Find the sum of the following $APs$: $\frac{1}{15}, \frac{1}{12}, \frac{1}{10}, \ldots,$ to $11$ terms.

(D) For the given $A.P.$,the first term $a = \frac{1}{15}$ and the number of terms $n = 11$.
The common difference $d$ is calculated as:
$d = a_2 - a_1 = \frac{1}{12} - \frac{1}{15} = \frac{5 - 4}{60} = \frac{1}{60}$.

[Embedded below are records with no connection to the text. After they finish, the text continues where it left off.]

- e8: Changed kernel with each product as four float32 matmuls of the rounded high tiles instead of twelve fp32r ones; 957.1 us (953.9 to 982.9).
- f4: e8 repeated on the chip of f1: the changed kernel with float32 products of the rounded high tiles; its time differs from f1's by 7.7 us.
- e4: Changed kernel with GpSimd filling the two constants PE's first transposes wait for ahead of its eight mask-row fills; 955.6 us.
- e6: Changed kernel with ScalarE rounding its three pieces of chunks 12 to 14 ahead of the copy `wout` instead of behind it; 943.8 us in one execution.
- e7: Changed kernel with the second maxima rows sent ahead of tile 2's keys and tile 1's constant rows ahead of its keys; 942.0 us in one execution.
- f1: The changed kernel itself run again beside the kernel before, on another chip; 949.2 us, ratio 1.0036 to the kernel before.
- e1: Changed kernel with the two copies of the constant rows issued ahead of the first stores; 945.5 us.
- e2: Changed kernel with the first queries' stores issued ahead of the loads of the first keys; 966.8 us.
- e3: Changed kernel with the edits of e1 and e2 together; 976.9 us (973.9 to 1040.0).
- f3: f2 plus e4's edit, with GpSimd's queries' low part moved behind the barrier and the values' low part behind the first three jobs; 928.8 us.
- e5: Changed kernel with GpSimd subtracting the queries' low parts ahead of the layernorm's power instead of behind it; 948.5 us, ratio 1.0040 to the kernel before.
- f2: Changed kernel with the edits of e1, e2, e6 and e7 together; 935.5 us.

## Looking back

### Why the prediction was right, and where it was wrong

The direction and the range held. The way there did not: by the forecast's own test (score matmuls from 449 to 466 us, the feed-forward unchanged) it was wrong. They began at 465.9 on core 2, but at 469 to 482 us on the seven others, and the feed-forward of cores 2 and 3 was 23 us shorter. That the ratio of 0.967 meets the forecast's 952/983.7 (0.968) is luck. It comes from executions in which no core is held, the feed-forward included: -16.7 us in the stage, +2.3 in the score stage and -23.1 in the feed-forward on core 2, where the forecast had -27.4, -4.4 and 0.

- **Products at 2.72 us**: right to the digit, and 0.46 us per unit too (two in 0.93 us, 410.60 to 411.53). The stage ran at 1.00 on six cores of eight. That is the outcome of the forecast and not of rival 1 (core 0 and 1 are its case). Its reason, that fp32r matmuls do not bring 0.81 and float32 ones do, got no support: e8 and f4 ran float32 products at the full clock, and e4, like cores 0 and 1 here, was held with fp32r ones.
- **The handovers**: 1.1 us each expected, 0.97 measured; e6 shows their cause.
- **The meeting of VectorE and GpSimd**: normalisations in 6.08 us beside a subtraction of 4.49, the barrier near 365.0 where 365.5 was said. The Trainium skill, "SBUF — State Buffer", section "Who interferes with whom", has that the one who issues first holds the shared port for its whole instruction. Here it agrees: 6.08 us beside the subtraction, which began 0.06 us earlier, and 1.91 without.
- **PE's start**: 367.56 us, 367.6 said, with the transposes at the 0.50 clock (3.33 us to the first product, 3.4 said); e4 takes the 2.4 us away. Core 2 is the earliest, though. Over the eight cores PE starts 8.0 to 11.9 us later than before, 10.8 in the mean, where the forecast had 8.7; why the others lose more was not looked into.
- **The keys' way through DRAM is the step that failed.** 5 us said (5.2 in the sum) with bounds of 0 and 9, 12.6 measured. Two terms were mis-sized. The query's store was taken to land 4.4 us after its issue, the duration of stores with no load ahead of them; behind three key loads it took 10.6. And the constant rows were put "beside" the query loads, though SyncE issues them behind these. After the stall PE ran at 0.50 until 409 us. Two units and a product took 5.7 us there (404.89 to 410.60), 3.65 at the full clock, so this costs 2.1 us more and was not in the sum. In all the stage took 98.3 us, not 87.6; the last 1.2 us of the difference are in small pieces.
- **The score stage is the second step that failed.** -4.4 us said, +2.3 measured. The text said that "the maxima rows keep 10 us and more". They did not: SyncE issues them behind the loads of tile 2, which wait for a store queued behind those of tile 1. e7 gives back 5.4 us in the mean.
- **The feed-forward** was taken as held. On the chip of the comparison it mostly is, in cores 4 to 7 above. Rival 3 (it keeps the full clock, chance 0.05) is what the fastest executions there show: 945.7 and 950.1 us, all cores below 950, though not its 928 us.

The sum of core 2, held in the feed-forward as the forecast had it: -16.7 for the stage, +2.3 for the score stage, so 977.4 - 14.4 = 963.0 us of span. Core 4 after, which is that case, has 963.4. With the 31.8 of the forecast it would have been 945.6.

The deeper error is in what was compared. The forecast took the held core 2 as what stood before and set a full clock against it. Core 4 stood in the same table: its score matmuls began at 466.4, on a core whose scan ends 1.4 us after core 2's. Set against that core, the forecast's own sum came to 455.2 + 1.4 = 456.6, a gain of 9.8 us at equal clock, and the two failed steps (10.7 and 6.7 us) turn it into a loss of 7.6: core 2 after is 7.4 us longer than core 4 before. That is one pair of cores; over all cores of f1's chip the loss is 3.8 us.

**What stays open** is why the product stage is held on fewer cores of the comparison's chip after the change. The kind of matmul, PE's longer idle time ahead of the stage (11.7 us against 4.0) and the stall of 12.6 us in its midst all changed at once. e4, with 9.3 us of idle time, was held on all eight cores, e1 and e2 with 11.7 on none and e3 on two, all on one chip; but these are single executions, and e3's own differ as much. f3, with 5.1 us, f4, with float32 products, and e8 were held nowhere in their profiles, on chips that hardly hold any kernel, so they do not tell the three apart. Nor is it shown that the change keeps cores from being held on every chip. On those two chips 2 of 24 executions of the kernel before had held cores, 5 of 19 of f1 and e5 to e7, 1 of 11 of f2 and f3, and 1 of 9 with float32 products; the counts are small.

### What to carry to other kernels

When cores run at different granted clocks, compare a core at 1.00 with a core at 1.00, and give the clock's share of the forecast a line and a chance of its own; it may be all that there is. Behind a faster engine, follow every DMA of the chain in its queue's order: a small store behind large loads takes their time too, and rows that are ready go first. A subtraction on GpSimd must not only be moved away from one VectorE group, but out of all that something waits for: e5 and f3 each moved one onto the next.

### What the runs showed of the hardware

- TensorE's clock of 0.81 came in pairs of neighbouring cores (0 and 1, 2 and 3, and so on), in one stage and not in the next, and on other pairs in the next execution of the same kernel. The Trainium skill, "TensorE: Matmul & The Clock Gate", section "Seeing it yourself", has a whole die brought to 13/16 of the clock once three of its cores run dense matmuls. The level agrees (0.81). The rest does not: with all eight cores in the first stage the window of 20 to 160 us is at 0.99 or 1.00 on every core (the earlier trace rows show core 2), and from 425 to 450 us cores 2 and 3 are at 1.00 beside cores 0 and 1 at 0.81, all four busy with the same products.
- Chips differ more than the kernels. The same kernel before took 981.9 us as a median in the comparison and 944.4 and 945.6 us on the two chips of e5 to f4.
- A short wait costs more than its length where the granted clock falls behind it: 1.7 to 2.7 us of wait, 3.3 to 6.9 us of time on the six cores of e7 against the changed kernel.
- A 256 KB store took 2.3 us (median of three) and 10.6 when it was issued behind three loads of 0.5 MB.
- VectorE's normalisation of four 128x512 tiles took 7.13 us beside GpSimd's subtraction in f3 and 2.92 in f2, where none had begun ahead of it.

The sum of $n$ terms of an $A.P.$ is given by the formula:
$S_n = \frac{n}{2} [2a + (n - 1)d]$.
Substituting the values $n = 11$,$a = \frac{1}{15}$,and $d = \frac{1}{60}$:
$S_{11} = \frac{11}{2} [2(\frac{1}{15}) + (11 - 1)(\frac{1}{60})]$.
$S_{11} = \frac{11}{2} [\frac{2}{15} + 10(\frac{1}{60})]$.

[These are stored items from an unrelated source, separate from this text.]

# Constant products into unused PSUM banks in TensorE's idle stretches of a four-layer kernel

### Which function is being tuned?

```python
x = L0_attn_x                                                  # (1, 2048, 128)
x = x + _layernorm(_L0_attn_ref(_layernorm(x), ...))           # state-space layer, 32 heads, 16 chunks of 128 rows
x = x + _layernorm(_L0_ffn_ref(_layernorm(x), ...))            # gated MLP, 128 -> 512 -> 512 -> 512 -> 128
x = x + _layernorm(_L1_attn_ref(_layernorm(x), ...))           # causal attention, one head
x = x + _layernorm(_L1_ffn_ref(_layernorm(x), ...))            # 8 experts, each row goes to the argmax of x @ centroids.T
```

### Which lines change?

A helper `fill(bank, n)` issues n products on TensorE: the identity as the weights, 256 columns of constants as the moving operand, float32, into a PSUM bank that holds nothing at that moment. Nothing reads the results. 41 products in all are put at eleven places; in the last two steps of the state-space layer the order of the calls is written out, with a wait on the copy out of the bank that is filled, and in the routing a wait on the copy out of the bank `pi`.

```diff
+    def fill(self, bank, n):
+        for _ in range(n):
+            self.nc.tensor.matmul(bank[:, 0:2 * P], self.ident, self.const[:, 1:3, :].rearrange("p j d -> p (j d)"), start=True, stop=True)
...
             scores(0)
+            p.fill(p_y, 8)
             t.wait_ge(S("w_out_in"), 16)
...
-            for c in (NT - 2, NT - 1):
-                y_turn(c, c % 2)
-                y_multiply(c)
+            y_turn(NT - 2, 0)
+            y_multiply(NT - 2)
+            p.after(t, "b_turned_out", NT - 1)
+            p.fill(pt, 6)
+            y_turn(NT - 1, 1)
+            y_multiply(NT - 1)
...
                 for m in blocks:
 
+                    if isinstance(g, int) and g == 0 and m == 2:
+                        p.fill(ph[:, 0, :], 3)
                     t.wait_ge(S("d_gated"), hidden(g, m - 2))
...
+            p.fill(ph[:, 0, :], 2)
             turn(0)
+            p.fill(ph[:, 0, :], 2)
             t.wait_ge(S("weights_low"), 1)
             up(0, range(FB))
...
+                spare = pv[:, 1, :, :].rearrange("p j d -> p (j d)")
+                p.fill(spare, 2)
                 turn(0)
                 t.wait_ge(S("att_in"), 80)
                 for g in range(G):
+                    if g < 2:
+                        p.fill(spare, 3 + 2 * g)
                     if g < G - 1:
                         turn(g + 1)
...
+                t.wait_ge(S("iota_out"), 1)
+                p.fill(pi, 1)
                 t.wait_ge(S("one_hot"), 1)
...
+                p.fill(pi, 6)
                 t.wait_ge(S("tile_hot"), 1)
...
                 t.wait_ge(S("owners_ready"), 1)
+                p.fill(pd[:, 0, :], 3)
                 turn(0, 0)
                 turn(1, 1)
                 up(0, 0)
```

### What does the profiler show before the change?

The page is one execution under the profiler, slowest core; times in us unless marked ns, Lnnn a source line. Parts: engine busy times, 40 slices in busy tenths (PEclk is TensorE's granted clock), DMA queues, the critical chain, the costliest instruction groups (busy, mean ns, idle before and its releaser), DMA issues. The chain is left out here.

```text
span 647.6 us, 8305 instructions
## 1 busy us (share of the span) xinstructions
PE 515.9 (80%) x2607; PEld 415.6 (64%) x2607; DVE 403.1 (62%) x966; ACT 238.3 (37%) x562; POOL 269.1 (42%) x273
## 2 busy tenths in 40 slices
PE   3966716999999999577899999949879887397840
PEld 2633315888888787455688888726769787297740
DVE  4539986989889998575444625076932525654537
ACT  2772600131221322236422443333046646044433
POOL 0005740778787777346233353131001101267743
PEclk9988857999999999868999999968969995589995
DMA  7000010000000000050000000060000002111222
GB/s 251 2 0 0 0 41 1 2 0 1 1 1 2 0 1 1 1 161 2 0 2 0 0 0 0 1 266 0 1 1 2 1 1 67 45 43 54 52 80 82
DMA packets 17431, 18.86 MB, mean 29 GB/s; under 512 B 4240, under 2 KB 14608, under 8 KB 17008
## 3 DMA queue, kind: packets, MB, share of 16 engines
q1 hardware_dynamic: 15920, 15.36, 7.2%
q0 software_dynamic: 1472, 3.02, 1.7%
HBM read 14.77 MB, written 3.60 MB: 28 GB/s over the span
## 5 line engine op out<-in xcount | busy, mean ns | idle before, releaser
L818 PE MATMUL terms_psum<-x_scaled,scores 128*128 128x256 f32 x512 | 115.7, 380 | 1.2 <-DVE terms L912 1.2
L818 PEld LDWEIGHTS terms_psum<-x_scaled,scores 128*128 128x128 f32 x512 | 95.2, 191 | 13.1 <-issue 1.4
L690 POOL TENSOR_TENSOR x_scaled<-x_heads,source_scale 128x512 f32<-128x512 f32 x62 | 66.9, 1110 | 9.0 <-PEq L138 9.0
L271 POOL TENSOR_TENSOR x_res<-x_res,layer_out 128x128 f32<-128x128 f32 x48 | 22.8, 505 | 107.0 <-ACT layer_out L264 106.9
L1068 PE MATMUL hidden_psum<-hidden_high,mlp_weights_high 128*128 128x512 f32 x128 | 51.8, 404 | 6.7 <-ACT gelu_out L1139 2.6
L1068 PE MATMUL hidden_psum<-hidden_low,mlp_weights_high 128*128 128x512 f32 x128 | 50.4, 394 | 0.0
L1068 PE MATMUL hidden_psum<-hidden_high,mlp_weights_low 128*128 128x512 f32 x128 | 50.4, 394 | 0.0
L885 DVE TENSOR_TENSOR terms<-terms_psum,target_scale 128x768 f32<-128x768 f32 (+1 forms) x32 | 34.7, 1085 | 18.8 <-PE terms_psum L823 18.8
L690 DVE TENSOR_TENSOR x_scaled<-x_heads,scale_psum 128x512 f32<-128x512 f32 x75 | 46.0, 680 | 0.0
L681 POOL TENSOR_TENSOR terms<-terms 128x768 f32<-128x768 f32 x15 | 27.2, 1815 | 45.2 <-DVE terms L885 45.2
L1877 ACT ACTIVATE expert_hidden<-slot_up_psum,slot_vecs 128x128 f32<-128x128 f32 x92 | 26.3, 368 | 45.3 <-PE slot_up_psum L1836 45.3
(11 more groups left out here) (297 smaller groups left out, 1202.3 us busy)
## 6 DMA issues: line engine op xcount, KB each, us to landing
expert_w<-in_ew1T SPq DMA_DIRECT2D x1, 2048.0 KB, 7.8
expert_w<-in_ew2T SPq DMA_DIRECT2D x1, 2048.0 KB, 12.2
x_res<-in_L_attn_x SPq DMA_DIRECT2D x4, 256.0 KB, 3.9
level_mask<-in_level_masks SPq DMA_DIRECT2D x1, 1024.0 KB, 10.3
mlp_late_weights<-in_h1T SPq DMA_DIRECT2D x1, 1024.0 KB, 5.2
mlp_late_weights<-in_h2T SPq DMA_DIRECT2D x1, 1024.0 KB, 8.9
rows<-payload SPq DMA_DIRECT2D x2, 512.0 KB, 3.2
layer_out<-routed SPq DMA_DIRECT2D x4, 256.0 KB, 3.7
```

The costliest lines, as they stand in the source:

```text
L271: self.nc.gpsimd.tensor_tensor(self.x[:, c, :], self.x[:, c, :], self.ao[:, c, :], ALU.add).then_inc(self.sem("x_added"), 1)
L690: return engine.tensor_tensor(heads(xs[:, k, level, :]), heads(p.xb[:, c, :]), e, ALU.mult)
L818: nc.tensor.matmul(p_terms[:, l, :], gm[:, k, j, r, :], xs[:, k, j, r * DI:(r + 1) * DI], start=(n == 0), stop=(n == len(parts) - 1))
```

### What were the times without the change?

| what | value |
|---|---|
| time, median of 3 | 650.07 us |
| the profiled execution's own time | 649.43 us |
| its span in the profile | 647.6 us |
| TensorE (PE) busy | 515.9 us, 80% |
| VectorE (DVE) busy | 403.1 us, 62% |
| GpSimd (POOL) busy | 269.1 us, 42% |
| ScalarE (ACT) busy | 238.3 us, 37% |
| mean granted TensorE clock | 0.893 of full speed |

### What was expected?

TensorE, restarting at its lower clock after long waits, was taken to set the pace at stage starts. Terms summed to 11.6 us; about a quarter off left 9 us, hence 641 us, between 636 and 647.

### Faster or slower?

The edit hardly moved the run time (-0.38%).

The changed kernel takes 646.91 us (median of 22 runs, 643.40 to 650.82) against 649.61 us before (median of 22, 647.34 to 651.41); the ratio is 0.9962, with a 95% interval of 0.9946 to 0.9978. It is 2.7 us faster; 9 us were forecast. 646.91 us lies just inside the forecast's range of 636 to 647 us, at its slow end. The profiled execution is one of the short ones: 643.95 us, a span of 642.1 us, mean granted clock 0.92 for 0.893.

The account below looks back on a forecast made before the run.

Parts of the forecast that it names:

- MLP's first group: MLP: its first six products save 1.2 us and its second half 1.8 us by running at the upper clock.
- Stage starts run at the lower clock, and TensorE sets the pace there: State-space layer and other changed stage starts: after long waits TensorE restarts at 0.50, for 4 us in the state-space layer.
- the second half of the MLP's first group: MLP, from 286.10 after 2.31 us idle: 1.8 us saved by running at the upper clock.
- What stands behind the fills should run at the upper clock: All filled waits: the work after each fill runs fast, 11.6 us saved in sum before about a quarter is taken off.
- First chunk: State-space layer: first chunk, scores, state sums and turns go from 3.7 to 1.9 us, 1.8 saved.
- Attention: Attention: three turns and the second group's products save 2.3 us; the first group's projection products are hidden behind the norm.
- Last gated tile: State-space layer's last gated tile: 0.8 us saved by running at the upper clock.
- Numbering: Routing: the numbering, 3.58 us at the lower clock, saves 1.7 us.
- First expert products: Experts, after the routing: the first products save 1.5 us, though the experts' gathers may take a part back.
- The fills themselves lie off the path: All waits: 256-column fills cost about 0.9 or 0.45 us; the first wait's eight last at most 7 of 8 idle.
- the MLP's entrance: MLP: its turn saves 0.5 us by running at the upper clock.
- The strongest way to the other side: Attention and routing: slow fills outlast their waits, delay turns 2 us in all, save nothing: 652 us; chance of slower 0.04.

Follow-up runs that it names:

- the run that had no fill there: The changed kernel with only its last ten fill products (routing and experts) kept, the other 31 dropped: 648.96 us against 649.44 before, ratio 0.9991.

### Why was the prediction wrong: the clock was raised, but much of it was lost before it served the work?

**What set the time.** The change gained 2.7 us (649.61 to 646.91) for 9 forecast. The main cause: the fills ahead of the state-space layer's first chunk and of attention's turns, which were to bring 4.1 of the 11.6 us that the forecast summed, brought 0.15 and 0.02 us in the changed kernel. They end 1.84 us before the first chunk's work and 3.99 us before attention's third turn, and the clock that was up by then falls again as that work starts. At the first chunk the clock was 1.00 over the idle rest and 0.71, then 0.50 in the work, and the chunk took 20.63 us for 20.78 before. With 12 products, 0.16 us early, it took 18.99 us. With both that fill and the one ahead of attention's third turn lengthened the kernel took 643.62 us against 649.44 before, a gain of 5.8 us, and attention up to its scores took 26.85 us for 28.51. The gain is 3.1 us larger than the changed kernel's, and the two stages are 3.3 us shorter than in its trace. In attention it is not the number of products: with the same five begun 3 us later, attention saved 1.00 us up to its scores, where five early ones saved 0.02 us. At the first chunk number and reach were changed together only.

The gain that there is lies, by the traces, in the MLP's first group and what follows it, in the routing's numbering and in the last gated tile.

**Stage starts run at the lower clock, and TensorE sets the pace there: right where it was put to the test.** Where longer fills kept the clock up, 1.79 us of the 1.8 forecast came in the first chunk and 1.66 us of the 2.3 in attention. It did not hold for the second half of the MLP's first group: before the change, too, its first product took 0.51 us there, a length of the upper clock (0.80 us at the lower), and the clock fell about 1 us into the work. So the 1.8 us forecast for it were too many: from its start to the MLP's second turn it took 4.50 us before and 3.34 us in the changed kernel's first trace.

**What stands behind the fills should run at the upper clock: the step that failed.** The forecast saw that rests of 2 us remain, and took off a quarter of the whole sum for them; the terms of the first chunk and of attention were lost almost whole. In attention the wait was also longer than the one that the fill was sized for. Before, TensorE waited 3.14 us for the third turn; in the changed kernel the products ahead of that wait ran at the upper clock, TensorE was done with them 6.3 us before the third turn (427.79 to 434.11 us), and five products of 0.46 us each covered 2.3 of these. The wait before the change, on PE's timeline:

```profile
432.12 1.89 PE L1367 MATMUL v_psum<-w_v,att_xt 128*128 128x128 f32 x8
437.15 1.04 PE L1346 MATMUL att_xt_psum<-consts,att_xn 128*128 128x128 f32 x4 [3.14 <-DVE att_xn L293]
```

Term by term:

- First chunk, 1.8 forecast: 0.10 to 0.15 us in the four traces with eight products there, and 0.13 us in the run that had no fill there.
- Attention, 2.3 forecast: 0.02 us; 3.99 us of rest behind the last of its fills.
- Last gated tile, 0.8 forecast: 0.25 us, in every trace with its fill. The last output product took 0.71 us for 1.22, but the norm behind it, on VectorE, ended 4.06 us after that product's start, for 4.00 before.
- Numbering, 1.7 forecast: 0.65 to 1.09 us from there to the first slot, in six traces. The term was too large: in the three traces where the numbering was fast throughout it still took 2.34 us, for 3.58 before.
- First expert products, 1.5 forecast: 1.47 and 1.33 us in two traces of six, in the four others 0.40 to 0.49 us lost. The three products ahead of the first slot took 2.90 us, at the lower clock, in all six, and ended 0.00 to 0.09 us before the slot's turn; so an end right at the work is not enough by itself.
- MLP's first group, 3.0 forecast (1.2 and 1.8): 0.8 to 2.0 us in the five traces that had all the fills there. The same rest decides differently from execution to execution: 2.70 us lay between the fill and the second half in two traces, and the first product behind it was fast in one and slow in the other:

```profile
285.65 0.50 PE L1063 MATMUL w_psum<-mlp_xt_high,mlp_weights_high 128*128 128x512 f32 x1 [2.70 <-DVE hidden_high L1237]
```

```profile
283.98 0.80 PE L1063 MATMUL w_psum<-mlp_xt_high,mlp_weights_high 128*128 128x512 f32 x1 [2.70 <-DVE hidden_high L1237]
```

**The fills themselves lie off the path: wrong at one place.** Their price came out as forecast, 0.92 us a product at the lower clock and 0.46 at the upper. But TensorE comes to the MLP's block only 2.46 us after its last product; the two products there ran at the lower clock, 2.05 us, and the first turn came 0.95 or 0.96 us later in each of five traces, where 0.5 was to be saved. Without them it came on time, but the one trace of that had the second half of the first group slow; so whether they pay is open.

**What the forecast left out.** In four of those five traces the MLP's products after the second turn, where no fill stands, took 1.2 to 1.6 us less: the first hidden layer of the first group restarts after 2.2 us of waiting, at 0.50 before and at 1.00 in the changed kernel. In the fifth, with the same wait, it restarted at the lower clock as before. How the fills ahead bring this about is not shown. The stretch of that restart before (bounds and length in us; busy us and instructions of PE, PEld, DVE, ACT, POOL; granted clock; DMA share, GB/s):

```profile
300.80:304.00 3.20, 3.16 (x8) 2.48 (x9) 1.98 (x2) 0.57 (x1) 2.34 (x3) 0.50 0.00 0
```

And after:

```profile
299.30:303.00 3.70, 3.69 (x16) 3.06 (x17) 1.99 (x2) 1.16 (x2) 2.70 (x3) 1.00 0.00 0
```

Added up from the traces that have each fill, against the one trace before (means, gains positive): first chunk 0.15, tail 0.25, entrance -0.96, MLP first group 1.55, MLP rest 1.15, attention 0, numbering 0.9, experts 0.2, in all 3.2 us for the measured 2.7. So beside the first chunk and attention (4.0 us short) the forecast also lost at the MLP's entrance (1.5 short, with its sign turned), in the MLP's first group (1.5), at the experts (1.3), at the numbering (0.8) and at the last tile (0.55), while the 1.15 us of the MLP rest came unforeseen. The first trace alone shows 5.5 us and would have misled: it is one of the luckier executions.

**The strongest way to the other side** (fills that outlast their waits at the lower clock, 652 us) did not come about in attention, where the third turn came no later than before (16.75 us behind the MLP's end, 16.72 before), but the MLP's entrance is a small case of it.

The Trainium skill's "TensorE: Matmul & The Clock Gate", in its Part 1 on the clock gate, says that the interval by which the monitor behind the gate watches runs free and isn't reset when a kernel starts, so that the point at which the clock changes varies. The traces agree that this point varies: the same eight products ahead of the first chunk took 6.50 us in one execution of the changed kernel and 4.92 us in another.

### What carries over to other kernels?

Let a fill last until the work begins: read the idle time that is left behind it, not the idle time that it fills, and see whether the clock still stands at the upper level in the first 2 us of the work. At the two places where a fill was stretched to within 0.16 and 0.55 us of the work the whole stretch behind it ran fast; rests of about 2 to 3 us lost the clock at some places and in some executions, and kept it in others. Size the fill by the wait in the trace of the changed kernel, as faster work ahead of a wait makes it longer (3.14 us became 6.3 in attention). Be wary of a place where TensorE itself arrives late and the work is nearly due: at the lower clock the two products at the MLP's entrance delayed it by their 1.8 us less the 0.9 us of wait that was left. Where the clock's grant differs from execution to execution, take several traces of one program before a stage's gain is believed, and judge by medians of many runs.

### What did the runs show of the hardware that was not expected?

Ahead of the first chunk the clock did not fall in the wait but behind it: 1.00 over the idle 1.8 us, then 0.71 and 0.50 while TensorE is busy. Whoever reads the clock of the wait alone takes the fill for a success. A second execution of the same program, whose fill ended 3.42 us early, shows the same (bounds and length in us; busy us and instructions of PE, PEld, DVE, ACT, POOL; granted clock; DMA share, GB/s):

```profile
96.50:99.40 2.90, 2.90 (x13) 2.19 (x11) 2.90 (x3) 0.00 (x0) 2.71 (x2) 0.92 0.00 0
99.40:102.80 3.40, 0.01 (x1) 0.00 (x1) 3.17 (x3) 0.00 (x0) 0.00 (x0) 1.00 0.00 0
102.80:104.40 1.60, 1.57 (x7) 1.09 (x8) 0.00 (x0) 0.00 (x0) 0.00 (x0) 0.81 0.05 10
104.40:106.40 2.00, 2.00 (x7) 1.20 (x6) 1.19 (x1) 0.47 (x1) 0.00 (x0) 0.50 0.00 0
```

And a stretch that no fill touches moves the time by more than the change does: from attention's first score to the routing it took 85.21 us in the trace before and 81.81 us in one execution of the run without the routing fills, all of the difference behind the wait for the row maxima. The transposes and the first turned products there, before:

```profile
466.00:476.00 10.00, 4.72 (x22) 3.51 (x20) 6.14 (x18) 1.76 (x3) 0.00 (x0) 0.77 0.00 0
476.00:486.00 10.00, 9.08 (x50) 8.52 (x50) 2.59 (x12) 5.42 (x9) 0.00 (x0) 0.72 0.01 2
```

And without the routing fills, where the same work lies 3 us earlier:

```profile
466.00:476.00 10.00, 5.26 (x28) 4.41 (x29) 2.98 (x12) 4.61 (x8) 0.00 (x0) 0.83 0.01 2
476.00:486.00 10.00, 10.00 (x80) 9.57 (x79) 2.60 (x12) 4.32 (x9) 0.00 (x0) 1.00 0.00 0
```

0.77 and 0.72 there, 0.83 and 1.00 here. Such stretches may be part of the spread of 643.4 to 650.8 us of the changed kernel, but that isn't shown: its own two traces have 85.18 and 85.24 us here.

$S_{11} = \frac{11}{2} [\frac{2}{15} + \frac{1}{6}]$.
Taking the $LCM$ of $15$ and $6$,which is $30$:
$S_{11} = \frac{11}{2} [\frac{4 + 5}{30}] = \frac{11}{2} [\frac{9}{30}] = \frac{11}{2} [\frac{3}{10}] = \frac{33}{20}$.